Hari berganti hari, bulan berganti bulan. Sudah enam bulan Ryujin dan Lia menjalin hubungan asmara. Tentu banyak masalah yang menghampiri, namun keduanya bisa mengatasi permasalahan itu dengan baik. Kedua orangtua Ryujin pun sudah tahu. Tak jarang Lia diajak pergi jalan-jalan bersama keluarga mereka.
Sebentar lagi, keduanya akan menduduki bangku perkuliahan. Lia sudah mantap dengan kampus pilihannya di daerah Serpong, sementara Ryujin masih bimbang. Beberapa waktu lalu, perwakilan dari sebuah lembaga pendidikan datang ke sekolah Ryujin. Pihak mereka menawarkan beasiswa pada Ryujin untuk kuliah di Belanda. Semua dibiayai, termasuk uang saku. Ada tiga jurusan yang ditawarkan, yaitu hukum, bisnis manajemen dan sastra Belanda. Ryujin cukup memilih, ia bisa langsung masuk. Namun syaratnya, Ryujin harus mau ikut dalam tim basket kampus. Syarat yang cukup simpel. Namun beratnya, ia harus meninggalkan keluarganya dan Lia.

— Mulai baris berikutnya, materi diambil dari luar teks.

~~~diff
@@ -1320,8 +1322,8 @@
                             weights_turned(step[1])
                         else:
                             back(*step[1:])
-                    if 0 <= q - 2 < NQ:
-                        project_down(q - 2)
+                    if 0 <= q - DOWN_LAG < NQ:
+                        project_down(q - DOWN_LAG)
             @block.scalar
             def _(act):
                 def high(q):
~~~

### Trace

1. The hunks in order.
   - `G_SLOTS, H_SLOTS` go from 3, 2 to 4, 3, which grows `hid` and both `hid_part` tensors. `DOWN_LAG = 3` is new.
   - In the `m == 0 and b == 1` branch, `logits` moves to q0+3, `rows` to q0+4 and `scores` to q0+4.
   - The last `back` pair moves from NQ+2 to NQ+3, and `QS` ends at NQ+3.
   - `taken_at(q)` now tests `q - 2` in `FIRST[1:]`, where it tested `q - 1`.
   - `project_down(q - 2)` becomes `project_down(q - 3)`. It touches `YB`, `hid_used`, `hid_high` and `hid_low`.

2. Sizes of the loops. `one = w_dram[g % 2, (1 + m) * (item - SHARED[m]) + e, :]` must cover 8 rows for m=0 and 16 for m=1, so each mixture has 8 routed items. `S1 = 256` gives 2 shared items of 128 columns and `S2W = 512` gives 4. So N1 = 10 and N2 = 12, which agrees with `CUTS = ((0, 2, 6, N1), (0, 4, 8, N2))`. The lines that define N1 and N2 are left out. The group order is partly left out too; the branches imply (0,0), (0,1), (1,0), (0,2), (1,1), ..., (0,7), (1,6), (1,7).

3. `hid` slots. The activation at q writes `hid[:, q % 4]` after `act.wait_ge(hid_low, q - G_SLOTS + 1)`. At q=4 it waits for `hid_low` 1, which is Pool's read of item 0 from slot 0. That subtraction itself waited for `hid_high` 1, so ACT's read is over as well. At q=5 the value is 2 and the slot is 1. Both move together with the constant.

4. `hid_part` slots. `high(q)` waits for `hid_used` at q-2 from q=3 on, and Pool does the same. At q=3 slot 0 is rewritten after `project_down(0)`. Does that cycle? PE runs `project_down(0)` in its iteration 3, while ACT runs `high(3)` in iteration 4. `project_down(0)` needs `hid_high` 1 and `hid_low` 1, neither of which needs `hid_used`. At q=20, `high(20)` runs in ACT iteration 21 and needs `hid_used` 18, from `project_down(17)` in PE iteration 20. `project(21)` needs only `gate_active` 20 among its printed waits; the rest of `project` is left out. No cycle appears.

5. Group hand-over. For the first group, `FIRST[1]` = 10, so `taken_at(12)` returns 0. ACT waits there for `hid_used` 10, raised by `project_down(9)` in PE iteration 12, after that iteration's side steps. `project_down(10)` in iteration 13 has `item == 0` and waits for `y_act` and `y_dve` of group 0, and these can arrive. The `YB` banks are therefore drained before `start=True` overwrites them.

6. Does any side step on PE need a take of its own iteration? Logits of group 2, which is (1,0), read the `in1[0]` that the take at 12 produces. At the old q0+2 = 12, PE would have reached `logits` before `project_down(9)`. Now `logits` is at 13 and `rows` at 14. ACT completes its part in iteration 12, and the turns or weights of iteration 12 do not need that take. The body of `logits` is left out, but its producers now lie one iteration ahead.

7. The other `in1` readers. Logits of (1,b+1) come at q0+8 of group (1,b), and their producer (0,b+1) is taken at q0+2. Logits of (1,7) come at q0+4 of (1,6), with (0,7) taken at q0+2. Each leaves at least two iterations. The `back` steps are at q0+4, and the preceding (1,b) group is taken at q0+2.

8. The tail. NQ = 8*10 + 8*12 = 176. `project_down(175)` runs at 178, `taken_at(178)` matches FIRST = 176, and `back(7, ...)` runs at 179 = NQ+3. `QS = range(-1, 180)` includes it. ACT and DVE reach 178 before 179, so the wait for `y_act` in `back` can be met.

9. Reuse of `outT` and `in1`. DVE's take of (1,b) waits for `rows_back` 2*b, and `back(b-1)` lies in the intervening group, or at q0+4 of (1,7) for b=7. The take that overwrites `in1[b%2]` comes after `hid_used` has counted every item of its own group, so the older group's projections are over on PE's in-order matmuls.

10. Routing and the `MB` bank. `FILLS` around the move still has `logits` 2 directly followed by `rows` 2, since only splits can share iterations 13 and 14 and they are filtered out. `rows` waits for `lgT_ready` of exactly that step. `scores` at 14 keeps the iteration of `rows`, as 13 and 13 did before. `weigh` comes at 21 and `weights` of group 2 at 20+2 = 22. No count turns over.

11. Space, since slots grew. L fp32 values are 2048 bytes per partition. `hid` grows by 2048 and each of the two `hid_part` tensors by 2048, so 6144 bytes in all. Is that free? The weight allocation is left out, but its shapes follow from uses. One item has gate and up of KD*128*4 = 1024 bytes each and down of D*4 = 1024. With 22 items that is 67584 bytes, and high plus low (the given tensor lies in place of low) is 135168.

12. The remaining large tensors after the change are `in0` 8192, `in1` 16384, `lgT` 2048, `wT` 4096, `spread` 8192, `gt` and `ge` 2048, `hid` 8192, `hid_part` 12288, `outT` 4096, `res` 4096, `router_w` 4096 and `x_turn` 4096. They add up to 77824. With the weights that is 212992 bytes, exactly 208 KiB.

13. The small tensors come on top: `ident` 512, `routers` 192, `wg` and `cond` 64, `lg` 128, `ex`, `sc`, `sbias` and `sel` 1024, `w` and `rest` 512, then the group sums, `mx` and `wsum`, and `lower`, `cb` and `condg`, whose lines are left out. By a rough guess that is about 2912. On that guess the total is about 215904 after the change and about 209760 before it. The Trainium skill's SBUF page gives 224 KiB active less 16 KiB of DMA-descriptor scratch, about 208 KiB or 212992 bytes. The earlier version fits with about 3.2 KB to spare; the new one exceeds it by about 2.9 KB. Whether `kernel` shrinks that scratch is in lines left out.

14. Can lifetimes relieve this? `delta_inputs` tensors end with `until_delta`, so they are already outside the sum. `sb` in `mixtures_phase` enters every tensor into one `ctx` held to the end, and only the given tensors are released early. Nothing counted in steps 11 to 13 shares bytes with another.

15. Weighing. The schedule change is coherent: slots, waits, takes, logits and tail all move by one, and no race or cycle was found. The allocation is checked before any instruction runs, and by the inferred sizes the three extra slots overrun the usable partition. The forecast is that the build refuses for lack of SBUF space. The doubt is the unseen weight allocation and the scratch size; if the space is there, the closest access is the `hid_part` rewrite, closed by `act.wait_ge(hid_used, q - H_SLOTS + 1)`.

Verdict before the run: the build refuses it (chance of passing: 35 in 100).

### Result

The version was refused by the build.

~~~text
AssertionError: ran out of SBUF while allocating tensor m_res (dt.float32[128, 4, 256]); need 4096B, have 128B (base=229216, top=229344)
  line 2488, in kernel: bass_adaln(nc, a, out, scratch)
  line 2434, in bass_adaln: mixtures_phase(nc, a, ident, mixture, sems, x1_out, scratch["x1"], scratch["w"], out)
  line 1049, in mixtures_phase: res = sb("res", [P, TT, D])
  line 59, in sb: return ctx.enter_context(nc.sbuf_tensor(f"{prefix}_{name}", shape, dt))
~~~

Ryujin belum memberitahu Lia. Ia tidak mau Lia memikirkan hal itu. Ia juga tidak yakin, bahwa Lia akan bisa bertahan dengan hubungan jarak jauh. Setiap Ryujin ingin memberitahu pada Lia, lidahnya selalu terasa kelu. Kata-katanya seakan tertahan di tenggorokan.
Ryujin membaca surat undangan beasiswa dari lembaga pendidikan yang kemarin mendatangi sekolahnya. Ia mendesah frustasi. Kalau ia menerima beasiswa itu, ia hanya punya waktu tiga bulan sebelum berangkat ke Belanda.
Berpisah dengan Lia, bukan hal yang ia inginkan.
"Kak?"
Ryujin tersadar dari lamunannya. Matanya melirik ke arah pintu kamarnya yang dimana sudah ada Lilo disana. Ryujin tersenyum kecil, "Ya, Pap?"
Lilo perlahan memasuki kamar Ryujin. Ia duduk di tepi kasur Ryujin. Ryujin menghadap Lilo sembari terduduk di kursi belajarnya.
"So, how's the scholarship? Kamu jadi ambil?" tanya Lilo sembari menatap surat berlogo warna biru yang terletak di meja belajar Ryujin
Ryujin menatap surat itu. Ia menelan salivanya. Kedua bahunya naik, pertanda gadis itu masih bimbang dengan keputusannya.
"Lia, kan?"
Ryujin mengernyit, "Maksudnya?" tanyanya
"Yang membuat kamu bimbang."
Nggak salah. Memang benar itu yang menjadi bahan pertimbangan Ryujin.
Melihat raut wajah Ryujin, Lilo mengusap dagunya. Pria itu menghela nafasnya perlahan sembari menyunggingkan senyumnya. Lilo paham, bahwa hal paling menyakitkan adalah ketika memilih antara studi atau cinta.
"College life sucks, Kak. I've been there before. Berpisah dengan orang yang kita cintai adalah hal paling menyulitkan. Dan kalau kamu ngambil beasiswa itu, kisah Papi dan Mami bisa jadi akan terulang kembali."
Lilo menggenggam tangan Ryujin. Ia mengusap tangan Ryujin lembut. Ryujin tahu mengenai kisah orangtuanya. Namun ada dua kemungkinan. Antara Ryujin bisa kembali lagi bersama Lia, atau Ryujin harus mengakhiri hubungannya dengan Lia.
"Hei," Lilo menatap Ryujin dalam-dalam
"Pikirkan baik-baik. Kesempatan tidak datang dua kali, Kak," kata Lilo
"Dan cinta yang tepat tidak datang dua kali, Pap."
"Tapi cinta yang tepat akan kembali, sejauh apapun ia pergi."
Ah, iya juga.
"Papi loves you, Kak. Apapun keputusan kamu, Papi tetap bangga dan senang punya anak seperti kakak."
Setelah berbicara, Lilo langsung beranjak meninggalkan Ryujin sendirian di kamar itu. Pikirannya semakin berkecamuk. Siapa sih yang tidak mau kuliah dengan beasiswa seratus persen di Belanda? Apalagi dengan syarat yang begitu mudah menurutnya.